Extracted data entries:
==*==

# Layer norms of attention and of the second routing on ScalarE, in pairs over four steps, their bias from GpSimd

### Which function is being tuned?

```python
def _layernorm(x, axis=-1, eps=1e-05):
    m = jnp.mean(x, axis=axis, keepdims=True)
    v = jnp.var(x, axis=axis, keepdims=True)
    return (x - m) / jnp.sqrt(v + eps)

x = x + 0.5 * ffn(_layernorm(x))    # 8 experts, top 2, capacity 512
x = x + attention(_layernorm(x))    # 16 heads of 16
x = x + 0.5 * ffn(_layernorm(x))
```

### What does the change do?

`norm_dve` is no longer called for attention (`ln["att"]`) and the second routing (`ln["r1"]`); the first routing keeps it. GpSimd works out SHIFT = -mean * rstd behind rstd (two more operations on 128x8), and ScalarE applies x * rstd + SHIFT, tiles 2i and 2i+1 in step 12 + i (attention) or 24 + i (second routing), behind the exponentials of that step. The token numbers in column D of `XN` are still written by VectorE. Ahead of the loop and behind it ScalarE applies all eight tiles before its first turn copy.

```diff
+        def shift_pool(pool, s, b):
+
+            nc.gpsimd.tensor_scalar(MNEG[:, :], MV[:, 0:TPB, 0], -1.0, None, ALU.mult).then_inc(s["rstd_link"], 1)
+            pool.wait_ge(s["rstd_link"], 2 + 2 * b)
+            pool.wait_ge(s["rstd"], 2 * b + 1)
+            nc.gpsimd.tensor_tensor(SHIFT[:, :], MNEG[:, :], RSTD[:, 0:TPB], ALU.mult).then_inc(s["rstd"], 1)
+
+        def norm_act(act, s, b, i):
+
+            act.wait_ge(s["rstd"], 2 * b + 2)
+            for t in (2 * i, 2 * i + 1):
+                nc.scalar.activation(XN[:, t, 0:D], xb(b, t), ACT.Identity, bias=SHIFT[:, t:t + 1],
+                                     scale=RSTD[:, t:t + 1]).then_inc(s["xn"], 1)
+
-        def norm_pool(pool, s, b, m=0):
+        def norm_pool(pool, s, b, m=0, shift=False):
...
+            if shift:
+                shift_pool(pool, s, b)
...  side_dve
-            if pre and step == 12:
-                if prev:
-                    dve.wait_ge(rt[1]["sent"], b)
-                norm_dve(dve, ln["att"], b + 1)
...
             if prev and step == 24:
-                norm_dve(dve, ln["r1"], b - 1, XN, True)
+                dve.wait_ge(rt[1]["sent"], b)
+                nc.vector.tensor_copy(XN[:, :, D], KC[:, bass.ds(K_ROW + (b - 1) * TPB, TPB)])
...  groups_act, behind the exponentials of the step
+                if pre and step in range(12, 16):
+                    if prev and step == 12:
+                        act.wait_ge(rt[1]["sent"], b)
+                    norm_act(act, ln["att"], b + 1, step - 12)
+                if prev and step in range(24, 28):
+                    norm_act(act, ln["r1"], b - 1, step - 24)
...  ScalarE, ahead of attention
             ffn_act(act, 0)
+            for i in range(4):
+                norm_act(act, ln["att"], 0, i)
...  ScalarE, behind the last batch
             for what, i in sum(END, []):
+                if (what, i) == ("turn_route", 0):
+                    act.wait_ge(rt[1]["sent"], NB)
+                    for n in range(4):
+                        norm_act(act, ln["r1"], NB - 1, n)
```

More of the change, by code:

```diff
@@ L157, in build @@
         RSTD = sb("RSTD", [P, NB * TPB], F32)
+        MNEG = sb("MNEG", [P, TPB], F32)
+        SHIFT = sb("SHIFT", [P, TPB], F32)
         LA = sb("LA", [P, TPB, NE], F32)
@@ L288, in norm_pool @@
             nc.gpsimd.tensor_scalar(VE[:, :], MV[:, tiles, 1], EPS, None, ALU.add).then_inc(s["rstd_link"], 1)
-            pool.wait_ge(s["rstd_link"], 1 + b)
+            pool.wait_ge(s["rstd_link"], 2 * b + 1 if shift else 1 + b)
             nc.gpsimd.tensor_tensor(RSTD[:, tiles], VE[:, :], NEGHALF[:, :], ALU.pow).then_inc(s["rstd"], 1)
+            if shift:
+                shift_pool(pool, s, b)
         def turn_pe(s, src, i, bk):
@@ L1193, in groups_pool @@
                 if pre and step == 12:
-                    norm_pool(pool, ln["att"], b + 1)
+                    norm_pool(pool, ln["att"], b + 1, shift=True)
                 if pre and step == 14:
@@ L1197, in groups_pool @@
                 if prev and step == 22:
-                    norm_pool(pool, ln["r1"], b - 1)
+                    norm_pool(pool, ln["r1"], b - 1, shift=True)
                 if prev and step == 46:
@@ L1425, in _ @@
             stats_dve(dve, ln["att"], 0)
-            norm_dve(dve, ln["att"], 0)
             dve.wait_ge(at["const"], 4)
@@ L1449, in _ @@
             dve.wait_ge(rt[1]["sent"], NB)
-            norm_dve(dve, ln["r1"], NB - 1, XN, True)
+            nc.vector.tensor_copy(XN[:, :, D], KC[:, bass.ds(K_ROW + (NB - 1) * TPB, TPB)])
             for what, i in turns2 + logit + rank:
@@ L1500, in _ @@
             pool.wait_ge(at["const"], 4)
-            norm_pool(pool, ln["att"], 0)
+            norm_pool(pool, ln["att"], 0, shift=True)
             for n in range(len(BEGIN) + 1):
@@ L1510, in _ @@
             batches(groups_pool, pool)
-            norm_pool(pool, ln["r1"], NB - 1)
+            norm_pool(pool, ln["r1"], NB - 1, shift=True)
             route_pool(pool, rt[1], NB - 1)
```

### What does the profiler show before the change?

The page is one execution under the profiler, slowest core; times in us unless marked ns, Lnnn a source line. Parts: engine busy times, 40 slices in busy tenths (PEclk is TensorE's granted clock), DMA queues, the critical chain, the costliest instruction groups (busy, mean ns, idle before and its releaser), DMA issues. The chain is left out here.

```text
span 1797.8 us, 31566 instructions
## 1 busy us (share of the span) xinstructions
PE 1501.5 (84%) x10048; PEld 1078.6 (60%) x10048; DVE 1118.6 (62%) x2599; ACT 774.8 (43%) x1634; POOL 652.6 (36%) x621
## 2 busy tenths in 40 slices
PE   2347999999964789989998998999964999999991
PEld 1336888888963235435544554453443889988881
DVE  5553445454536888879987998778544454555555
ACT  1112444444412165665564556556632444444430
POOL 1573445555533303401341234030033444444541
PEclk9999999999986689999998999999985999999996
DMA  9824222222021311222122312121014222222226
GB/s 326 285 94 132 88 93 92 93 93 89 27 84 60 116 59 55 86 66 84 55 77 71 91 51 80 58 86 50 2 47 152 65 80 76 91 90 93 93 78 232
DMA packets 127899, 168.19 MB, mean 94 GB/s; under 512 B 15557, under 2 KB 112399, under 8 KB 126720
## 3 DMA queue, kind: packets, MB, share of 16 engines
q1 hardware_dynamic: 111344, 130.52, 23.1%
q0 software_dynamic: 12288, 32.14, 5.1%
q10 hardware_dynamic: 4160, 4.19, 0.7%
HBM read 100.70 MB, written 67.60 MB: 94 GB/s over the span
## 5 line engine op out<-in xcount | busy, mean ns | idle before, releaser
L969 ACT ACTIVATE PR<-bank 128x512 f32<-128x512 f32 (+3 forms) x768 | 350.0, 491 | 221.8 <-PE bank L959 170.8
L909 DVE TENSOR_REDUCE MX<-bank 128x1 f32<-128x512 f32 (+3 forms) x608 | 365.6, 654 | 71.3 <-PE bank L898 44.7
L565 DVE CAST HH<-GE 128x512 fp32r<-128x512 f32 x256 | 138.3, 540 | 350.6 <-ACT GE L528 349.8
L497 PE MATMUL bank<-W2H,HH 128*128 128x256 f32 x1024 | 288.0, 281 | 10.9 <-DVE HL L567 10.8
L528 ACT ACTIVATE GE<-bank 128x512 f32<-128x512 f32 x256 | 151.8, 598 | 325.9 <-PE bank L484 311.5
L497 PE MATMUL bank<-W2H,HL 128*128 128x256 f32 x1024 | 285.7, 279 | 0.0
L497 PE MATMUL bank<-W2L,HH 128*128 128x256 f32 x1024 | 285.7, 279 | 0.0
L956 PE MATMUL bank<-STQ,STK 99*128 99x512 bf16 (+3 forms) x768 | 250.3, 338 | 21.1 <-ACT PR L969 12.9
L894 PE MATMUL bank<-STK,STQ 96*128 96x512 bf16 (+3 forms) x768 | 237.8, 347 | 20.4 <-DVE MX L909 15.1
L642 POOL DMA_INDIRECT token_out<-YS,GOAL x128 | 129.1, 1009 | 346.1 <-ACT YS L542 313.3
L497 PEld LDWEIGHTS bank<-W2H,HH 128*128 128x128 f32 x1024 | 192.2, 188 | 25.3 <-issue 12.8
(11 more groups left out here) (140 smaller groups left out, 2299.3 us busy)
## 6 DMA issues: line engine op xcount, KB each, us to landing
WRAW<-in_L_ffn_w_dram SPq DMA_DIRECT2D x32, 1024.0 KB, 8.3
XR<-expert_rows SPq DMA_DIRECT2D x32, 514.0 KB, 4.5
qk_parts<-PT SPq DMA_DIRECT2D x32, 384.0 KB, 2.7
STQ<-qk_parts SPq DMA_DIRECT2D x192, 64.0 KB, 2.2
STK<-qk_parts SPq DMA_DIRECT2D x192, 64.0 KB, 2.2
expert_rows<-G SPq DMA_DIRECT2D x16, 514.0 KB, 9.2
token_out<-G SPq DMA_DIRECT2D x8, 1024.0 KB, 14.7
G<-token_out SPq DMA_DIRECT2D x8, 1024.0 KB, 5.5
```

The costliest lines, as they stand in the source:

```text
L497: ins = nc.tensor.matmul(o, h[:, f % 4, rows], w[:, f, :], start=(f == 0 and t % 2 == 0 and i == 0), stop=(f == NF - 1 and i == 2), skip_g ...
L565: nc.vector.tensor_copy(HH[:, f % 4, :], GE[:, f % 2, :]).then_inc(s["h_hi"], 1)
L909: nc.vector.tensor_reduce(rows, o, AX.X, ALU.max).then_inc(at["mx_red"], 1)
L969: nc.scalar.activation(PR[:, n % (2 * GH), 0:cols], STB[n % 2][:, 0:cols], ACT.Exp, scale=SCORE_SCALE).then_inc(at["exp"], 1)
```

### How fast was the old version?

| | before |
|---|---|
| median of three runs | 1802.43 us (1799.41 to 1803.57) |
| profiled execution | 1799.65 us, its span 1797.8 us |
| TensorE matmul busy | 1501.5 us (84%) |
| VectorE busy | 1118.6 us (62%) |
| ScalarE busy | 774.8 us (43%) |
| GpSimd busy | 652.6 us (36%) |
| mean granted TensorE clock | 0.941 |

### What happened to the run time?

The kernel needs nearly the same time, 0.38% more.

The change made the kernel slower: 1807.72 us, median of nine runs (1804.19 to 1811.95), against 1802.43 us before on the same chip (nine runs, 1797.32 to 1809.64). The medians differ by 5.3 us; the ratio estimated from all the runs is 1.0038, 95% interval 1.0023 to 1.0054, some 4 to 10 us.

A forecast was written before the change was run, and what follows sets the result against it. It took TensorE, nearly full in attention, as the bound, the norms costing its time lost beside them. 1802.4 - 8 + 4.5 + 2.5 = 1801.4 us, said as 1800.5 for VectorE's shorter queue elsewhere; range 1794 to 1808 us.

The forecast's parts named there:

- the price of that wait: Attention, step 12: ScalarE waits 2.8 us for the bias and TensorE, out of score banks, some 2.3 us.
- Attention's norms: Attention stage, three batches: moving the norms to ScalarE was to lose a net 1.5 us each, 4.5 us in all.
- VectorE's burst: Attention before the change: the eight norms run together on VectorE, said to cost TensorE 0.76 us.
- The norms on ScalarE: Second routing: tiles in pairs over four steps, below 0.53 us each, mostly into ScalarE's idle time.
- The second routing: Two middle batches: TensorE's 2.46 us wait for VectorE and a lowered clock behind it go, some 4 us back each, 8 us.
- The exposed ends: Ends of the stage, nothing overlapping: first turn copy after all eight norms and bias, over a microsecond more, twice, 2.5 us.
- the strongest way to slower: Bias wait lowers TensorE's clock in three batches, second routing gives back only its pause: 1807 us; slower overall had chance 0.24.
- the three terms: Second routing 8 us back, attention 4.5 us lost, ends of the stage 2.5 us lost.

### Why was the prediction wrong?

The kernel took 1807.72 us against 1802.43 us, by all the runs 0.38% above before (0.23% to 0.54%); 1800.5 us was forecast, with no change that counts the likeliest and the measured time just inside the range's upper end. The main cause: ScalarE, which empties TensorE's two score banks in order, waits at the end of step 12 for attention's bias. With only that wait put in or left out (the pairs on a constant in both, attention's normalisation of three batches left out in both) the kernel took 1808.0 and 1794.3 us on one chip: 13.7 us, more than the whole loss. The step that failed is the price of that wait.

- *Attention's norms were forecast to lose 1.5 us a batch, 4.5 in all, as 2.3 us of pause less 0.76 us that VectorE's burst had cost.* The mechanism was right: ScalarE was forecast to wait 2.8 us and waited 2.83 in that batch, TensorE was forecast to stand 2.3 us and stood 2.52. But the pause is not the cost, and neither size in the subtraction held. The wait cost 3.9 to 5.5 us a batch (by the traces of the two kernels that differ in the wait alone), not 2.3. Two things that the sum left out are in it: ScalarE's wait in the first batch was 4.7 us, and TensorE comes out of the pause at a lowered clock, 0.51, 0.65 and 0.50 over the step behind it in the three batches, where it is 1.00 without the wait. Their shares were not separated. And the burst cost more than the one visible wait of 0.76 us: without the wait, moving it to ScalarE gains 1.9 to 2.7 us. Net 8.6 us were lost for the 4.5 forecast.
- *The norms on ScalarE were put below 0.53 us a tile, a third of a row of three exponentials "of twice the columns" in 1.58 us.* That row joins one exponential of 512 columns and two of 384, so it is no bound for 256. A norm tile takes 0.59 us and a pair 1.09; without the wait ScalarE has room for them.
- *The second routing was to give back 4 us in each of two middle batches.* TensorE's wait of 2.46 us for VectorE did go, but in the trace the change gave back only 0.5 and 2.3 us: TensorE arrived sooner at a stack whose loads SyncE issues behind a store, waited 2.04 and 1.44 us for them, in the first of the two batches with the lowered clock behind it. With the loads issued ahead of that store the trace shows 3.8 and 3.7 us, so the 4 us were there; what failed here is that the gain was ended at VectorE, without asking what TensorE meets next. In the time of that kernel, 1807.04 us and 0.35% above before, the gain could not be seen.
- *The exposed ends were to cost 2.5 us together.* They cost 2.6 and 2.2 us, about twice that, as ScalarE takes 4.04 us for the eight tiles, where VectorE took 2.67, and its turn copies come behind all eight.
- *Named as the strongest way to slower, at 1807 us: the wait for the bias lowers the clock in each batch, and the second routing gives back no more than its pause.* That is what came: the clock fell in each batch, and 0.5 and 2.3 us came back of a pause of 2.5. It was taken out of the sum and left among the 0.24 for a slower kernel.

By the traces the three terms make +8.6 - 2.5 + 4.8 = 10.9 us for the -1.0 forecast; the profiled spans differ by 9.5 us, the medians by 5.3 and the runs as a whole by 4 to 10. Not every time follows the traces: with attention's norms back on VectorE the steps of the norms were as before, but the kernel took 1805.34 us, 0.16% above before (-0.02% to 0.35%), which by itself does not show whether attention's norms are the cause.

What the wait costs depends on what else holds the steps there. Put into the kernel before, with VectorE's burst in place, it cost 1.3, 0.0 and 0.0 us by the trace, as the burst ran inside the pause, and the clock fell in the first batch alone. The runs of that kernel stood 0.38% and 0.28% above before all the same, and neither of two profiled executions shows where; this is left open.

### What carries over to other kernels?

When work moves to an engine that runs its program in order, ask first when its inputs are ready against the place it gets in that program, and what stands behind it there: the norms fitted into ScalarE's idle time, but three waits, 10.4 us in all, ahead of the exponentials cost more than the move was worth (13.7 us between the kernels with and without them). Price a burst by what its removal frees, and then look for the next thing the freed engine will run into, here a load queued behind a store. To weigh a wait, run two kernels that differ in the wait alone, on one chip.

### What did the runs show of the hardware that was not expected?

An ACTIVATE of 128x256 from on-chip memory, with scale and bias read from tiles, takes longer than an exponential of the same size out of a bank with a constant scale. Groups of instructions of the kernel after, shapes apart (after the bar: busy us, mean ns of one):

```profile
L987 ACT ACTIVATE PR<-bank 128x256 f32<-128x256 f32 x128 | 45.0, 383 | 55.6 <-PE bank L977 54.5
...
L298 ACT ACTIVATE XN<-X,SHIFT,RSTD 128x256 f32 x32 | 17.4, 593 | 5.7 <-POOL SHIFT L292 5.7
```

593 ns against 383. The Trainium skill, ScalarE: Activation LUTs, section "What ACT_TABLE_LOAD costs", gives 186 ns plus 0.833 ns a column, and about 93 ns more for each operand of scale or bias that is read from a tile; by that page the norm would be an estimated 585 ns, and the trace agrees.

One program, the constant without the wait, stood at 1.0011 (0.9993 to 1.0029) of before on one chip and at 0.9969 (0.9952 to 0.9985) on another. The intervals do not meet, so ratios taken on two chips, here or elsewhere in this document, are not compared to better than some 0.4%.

==*==

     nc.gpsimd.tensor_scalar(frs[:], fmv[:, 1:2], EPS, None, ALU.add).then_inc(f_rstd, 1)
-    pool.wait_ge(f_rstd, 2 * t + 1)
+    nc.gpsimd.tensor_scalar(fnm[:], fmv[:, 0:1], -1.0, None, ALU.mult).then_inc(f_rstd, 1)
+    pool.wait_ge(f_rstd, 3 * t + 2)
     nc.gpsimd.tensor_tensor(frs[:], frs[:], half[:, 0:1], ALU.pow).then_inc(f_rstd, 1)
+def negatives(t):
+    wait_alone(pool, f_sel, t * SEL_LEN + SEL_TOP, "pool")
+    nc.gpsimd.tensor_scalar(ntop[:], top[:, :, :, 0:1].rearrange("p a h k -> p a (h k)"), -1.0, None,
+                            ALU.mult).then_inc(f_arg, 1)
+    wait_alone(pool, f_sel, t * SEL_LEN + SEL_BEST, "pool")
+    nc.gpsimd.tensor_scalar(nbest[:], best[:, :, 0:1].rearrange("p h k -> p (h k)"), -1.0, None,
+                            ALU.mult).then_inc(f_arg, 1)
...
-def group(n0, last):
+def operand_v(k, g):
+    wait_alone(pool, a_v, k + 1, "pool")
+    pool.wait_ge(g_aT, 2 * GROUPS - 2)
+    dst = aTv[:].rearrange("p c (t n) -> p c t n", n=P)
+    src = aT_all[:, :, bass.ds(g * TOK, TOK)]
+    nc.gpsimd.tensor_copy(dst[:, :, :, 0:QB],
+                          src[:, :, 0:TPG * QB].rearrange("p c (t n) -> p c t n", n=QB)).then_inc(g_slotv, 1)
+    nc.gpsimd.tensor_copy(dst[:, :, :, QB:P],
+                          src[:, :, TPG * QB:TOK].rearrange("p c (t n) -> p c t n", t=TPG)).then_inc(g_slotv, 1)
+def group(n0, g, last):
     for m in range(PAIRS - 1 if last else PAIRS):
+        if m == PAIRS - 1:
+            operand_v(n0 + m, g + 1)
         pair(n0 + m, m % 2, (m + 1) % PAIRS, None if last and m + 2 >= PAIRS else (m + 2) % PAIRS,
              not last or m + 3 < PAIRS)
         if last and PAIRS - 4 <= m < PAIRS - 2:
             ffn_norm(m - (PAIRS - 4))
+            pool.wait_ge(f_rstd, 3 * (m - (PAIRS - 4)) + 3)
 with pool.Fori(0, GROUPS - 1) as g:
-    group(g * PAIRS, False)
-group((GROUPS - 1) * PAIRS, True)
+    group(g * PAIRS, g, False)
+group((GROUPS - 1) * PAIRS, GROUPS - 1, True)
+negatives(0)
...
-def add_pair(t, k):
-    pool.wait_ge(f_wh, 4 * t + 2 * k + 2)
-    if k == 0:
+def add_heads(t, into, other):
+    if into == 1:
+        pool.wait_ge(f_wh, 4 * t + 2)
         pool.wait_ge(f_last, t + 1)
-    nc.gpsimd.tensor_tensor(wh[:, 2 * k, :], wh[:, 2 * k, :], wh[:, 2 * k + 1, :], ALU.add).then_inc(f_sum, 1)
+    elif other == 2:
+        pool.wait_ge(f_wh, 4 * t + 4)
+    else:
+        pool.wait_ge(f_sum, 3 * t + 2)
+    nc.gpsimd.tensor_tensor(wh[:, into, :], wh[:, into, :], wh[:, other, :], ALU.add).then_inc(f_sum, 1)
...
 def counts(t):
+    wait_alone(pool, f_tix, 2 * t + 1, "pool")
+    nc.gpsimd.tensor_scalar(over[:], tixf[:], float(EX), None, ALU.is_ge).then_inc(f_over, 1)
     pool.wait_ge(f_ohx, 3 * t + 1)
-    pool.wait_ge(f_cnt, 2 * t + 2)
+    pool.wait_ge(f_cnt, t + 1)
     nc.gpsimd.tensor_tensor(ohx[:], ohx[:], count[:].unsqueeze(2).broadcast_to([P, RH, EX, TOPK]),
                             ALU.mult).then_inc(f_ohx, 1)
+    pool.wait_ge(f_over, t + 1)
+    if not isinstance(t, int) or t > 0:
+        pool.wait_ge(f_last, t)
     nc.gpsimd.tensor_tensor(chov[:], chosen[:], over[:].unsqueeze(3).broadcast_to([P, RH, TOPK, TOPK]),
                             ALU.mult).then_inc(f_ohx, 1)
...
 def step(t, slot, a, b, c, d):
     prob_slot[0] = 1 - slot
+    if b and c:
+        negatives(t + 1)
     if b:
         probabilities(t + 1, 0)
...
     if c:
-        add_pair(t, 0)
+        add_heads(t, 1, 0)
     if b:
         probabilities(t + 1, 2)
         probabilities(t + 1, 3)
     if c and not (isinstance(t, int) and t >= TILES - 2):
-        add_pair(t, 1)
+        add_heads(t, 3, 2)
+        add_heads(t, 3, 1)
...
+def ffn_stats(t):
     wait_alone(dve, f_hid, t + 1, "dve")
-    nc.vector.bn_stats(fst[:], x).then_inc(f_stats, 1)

==*==

_Problem_
The answer must consist of every line in the records above that contains the word "shows".

_Solution_
- *The second routing was to give back 4 us in each of two middle batches.* TensorE's wait of 2.46 us for VectorE did go, but in the trace the change gave back only 0.5 and 2.3 us: TensorE arrived sooner at a stack whose loads SyncE issues behind a store, waited 2.04 and 1.44 us for them, in the first of the two batches with the lowered clock behind it. With the loads issued ahead of that store the trace shows 3.8 and 3.7 us, so the 4 us were there; what failed here is that the gain was ended at VectorE, without asking what TensorE meets next. In the time of that kernel, 1807.04 us and 0.35% above before, the gain could not be seen.
What the wait costs depends on what else holds the steps there. Put into the kernel before, with VectorE's burst in place, it cost 1.3, 0.0 and 0.0 us by the trace, as the burst ran inside the pause, and the clock fell in the first batch alone. The runs of that kernel stood 0.38% and 0.28% above before all the same, and neither of two profiled executions shows where; this is left open.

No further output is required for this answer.